Four vie for women’s superpipe gold at Buttermilk | PostIndependent.com

Four vie for women’s superpipe gold at Buttermilk

Nate Peterson
The Aspen Correspondent
Glenwood Springs, CO Colorado

“It’s on,” Gretchen Bleiler said Wednesday while seated next to longtime rival Hannah Teter.

The 26-year-old Aspen local and current ESPN The Magazine cover girl was talking about tonight’s women’s superpipe final under the lights at Buttermilk. That’s when Bleiler will slug it out with the three other riders who’ve captured gold at Buttermilk since 2004 ” Teter, defending champion Torah Bright and 2006 champ Kelly Clark ” in a new overhauled three-run format.

Or was she talking about Saturday night?

That’s when Teter will be ringing in her 21st birthday at a private party at the newly opened, swanky Fly Lounge ” a night club designed to look like the inside of a jet liner, complete with cocktail waitresses dressed like flight attendants.

Teter, the Olympic halfpipe gold medalist in 2006 and the 2004 Winter X pipe champ, cast a suspicious look when asked which of the two she was more looking forward to.

“Do you really want me to be honest?” the Belmont, Vt., native said. “The 21st birthday, of course. I’ve been waiting for it for so long.”

As for Bleiler, she’s been waiting for a shot at redemption for 12 months after Bright ” a 21-year-old Australian ” snuck in and spoiled her usual victory lap in front of her hometown fans.

The top qualifier last year, Bleiler posted the best opening run with a score of 91 ” then waited to see if anyone could top it. Bright, summoning the energy of the scores of screaming Aussie fans lining the pipe ” on, of all days, Australia Day ” followed with a second run for the ages.
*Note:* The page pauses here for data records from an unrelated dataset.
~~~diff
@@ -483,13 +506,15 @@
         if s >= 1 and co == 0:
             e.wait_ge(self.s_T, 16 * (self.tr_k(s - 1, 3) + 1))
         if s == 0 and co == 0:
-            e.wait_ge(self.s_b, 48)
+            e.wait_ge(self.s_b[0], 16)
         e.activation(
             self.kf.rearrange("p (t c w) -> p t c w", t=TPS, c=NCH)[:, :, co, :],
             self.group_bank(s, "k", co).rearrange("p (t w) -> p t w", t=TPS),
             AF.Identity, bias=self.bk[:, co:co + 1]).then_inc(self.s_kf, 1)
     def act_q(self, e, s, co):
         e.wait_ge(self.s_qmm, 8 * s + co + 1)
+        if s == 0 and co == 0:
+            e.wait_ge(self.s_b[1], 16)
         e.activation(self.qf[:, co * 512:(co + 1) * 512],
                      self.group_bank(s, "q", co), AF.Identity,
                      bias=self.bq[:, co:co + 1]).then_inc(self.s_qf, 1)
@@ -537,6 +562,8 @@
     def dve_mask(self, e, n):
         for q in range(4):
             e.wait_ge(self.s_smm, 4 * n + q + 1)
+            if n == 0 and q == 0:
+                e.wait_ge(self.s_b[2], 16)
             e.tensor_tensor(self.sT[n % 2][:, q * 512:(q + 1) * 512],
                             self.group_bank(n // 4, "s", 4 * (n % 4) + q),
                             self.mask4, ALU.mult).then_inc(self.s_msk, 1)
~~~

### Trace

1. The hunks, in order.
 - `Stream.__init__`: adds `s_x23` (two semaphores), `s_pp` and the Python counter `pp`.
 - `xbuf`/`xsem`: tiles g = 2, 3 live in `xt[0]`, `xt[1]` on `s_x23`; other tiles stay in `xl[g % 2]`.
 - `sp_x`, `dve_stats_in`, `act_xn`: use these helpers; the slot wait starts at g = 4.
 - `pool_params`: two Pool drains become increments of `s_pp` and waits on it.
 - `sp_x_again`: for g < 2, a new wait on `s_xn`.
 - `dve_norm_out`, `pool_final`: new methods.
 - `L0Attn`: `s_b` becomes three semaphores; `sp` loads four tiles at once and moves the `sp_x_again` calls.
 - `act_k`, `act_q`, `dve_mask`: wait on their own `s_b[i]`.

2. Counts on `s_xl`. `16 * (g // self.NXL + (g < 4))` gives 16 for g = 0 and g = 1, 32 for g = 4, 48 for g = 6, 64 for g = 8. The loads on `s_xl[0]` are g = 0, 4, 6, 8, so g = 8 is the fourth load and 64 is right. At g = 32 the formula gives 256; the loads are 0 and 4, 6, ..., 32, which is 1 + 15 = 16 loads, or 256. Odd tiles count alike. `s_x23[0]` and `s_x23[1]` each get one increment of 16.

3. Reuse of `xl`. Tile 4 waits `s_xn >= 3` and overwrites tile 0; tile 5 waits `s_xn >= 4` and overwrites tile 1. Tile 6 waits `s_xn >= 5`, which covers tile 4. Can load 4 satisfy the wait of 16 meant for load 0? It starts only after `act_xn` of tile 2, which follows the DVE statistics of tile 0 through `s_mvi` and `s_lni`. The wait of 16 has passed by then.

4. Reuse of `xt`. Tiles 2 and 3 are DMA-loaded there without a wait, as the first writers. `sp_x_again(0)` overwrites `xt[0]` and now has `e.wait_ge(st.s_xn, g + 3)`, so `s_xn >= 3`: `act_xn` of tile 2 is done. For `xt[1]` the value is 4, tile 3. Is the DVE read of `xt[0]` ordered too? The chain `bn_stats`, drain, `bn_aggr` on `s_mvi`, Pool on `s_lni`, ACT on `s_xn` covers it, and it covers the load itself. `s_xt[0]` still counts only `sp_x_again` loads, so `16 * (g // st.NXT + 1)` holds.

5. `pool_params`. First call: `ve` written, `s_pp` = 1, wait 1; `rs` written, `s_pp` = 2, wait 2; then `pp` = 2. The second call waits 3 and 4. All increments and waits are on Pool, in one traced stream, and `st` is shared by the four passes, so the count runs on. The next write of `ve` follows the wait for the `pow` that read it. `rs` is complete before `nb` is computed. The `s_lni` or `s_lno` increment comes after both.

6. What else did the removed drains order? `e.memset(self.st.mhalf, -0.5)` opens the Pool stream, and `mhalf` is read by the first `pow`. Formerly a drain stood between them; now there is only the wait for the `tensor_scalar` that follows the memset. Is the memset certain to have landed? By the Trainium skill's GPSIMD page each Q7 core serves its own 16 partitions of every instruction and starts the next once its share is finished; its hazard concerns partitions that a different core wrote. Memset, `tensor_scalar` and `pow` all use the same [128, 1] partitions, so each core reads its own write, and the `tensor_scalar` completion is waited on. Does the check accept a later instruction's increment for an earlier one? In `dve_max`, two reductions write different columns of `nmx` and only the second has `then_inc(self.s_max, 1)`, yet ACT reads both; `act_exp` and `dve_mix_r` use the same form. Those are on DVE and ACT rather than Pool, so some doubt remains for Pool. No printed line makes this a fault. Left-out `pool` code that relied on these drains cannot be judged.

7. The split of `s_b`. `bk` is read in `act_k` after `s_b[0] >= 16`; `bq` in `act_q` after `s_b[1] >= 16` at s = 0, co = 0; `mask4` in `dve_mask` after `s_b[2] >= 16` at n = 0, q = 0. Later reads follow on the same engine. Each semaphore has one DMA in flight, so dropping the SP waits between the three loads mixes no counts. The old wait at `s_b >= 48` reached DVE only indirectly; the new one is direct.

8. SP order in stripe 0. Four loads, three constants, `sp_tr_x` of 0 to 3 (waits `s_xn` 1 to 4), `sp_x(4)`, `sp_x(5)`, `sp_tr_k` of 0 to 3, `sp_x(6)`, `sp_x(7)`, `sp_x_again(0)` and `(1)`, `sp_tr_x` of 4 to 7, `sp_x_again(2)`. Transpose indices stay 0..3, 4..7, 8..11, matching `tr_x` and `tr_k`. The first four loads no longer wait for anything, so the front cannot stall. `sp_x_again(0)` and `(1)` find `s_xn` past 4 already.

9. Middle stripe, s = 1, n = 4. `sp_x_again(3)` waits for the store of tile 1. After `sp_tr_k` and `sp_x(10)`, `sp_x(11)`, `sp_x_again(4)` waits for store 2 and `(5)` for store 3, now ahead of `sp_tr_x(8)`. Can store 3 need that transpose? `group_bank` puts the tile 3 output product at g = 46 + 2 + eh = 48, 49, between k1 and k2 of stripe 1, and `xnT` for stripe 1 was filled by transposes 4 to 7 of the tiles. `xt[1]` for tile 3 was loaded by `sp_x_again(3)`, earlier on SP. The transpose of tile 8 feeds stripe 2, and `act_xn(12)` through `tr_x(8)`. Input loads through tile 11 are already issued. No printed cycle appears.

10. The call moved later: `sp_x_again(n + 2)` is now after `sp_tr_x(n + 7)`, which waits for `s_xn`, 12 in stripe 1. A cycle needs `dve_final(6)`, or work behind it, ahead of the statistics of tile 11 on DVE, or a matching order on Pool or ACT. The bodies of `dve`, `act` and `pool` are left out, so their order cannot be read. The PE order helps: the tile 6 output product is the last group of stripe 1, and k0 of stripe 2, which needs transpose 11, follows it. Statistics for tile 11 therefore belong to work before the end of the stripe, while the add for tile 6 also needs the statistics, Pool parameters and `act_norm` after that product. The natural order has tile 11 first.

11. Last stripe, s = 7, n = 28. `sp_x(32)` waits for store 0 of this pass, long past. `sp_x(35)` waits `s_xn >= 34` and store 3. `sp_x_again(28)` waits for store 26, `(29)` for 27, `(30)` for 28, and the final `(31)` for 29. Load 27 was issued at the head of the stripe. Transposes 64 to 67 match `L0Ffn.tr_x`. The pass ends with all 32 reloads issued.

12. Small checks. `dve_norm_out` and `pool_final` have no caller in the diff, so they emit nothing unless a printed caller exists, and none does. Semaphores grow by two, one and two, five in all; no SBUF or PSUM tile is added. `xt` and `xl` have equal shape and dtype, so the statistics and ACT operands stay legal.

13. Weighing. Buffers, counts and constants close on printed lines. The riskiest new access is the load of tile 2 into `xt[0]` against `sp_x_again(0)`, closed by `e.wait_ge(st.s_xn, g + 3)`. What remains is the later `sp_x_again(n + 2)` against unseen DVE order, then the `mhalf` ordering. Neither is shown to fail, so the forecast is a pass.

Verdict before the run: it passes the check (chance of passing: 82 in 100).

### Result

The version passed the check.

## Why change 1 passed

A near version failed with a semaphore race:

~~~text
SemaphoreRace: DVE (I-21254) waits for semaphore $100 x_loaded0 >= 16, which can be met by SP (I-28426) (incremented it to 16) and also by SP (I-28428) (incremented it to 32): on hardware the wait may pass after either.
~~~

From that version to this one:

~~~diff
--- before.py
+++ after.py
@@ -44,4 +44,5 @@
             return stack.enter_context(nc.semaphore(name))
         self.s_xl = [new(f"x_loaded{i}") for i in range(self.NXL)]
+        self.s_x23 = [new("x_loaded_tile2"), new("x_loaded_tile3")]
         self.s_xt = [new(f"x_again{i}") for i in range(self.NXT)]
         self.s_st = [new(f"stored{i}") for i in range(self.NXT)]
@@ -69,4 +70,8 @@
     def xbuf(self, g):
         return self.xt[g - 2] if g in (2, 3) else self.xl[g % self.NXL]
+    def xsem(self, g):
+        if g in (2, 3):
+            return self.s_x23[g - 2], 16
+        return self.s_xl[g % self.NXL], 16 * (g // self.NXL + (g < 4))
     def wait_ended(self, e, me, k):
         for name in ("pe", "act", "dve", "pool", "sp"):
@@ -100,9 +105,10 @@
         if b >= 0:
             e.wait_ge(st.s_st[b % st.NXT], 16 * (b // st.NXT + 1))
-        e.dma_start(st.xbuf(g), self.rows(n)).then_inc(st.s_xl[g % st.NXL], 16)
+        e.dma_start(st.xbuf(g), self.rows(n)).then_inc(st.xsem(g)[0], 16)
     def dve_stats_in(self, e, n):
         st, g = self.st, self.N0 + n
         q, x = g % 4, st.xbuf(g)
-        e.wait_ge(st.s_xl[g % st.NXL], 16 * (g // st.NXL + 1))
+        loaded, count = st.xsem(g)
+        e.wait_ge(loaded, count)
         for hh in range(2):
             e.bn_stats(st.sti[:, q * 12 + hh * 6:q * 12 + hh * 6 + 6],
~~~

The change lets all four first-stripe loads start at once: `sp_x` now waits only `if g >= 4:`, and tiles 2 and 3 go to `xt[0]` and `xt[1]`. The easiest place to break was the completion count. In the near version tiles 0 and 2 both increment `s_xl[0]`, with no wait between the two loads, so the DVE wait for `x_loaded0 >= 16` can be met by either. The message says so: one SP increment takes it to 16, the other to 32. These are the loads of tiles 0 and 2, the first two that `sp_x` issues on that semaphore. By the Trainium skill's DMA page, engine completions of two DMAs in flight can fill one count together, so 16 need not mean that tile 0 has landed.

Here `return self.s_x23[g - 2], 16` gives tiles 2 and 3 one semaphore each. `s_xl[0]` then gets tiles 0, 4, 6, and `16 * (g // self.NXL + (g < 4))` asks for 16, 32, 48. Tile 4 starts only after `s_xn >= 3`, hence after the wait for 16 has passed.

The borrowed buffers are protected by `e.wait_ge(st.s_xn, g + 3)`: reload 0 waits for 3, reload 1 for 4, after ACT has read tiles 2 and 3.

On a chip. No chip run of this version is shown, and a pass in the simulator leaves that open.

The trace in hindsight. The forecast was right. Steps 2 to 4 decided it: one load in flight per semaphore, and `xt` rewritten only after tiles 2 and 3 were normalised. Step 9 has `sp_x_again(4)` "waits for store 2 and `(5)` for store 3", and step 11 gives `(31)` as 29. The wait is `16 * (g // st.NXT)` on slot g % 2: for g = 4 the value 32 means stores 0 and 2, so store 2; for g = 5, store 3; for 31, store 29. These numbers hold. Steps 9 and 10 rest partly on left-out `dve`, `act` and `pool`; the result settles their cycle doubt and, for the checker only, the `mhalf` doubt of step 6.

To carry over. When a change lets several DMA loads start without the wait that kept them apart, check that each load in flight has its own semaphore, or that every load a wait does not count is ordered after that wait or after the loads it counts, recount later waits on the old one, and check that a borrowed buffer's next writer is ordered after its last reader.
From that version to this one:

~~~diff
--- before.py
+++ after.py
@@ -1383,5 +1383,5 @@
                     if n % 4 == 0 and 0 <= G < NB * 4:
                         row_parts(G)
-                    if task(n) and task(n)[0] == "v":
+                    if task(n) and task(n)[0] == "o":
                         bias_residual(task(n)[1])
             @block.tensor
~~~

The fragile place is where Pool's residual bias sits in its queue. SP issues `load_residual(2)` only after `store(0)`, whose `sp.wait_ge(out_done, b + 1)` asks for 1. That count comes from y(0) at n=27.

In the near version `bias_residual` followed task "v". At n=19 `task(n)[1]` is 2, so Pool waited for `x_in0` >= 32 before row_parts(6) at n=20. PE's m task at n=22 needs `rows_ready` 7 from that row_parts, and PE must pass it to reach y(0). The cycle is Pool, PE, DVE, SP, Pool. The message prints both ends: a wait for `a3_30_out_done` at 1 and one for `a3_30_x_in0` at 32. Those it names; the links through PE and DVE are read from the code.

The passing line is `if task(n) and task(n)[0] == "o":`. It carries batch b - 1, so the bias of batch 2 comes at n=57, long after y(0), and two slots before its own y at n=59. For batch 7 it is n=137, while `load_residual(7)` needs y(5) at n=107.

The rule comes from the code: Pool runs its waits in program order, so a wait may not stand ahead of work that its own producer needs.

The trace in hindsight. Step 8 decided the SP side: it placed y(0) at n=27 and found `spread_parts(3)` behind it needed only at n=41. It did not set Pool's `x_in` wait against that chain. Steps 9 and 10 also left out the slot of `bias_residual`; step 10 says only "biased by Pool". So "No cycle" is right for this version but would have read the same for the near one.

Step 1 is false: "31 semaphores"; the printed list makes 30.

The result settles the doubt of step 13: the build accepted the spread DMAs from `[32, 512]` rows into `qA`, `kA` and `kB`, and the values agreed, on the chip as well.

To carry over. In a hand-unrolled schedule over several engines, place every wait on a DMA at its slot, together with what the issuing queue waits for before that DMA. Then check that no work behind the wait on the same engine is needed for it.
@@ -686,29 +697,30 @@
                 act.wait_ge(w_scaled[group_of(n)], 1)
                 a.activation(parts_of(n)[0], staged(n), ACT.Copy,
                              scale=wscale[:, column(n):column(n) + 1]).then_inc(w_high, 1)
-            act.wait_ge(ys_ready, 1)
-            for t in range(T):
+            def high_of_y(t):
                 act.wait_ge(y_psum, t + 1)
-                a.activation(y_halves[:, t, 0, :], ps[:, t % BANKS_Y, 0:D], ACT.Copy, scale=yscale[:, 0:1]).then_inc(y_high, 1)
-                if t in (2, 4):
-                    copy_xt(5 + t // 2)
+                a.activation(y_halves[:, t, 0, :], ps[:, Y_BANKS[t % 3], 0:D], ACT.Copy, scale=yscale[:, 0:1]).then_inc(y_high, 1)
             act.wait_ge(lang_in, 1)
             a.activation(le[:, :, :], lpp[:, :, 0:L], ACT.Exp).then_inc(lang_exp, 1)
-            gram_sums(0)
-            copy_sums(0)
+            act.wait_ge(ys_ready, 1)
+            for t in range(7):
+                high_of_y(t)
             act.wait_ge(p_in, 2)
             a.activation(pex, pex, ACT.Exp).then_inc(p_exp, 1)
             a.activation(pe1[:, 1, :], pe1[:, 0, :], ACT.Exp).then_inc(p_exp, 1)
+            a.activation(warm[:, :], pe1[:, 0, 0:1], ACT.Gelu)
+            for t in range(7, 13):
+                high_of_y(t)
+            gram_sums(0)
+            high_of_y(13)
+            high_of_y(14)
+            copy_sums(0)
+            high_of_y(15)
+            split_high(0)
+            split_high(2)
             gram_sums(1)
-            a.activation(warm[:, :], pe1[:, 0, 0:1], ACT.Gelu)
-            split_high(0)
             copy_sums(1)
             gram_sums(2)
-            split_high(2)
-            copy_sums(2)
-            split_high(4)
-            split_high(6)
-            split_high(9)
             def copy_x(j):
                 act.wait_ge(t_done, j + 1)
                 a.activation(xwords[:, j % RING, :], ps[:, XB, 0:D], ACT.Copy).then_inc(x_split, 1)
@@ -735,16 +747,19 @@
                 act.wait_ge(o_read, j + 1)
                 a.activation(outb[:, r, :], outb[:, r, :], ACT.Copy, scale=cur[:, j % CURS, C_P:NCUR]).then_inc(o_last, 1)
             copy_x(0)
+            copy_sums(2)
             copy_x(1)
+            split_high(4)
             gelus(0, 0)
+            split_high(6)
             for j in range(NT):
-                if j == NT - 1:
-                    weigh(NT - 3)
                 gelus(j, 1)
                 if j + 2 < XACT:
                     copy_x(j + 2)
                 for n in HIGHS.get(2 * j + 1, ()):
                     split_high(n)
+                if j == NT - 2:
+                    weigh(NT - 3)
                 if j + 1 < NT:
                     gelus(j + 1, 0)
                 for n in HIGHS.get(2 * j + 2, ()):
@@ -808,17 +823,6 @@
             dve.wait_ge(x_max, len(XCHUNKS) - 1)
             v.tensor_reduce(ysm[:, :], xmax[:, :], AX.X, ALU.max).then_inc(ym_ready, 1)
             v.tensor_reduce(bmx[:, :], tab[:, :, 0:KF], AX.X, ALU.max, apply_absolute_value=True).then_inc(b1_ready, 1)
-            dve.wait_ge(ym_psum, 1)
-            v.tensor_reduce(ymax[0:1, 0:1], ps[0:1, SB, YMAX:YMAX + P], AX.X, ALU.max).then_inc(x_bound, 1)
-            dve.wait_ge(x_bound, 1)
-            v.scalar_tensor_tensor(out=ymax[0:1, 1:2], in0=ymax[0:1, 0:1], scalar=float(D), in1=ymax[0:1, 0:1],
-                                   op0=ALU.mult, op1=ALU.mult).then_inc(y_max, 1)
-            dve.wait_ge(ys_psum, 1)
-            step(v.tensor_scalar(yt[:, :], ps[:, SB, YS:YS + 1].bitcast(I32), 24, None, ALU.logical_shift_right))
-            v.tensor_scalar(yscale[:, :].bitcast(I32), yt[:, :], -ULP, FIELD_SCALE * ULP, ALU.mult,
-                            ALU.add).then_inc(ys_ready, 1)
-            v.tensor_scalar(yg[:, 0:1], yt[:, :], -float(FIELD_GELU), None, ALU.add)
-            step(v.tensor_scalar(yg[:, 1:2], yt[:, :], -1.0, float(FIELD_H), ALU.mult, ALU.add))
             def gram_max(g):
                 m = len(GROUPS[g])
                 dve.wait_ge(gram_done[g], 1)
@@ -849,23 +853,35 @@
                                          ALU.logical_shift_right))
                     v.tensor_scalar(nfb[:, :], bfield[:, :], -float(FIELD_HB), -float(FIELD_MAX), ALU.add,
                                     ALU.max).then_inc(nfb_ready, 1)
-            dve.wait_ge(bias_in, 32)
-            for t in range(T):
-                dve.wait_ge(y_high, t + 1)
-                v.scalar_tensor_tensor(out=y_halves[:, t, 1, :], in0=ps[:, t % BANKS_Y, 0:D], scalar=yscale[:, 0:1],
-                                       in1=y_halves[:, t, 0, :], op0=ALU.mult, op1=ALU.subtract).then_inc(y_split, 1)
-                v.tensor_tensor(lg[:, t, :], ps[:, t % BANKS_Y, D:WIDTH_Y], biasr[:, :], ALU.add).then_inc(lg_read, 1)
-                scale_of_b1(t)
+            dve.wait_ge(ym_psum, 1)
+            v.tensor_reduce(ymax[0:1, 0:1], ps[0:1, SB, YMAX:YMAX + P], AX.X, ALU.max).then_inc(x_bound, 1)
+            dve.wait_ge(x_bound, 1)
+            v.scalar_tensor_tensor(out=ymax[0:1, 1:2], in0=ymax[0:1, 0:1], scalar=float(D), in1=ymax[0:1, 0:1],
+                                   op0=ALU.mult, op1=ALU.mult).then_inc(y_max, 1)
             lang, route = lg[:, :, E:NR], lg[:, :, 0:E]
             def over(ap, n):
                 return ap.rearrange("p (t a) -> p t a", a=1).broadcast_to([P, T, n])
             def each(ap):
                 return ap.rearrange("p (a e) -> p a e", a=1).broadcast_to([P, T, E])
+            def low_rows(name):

She opened with a tricky air-to-fakie transfer, then swung a huge Cab (switch frontside) 720, followed by a massive McTwist two hits farther down the pipe. She closed with a backside 360 and a switch backside 540. There was no 900, but the technicality and smoothness of Bright’s run earned her a score of 94.66.

With the pressure squarely back on her, Bleiler couldn’t deliver in her second run, falling on her opening 900, to hand the win to Bright.

“I have to say it was the highlight of my season,” said Bright of the win, somewhat surprisingly, considering she won $100,000 ” the largest single payout in snowboarding history ” in March when she claimed the inaugural Burton Global Open Series. “So many things happened last year, but really winning here was the highlight of the year and the highlight of my whole career.”

Since winning Olympic gold, Teter has had two trying seasons, the result of a nagging knee injury that she said is finally fully recovered. She had surgery to repair a bone fracture after the Olympics, and the ensuing rehab period allowed her plenty of time to focus on her charity work.

Along with her signature maple syrup called “Hannah’s Gold,” which donates its profits to helping children in a town in Kenya, Teter said she is giving away all her winnings this season.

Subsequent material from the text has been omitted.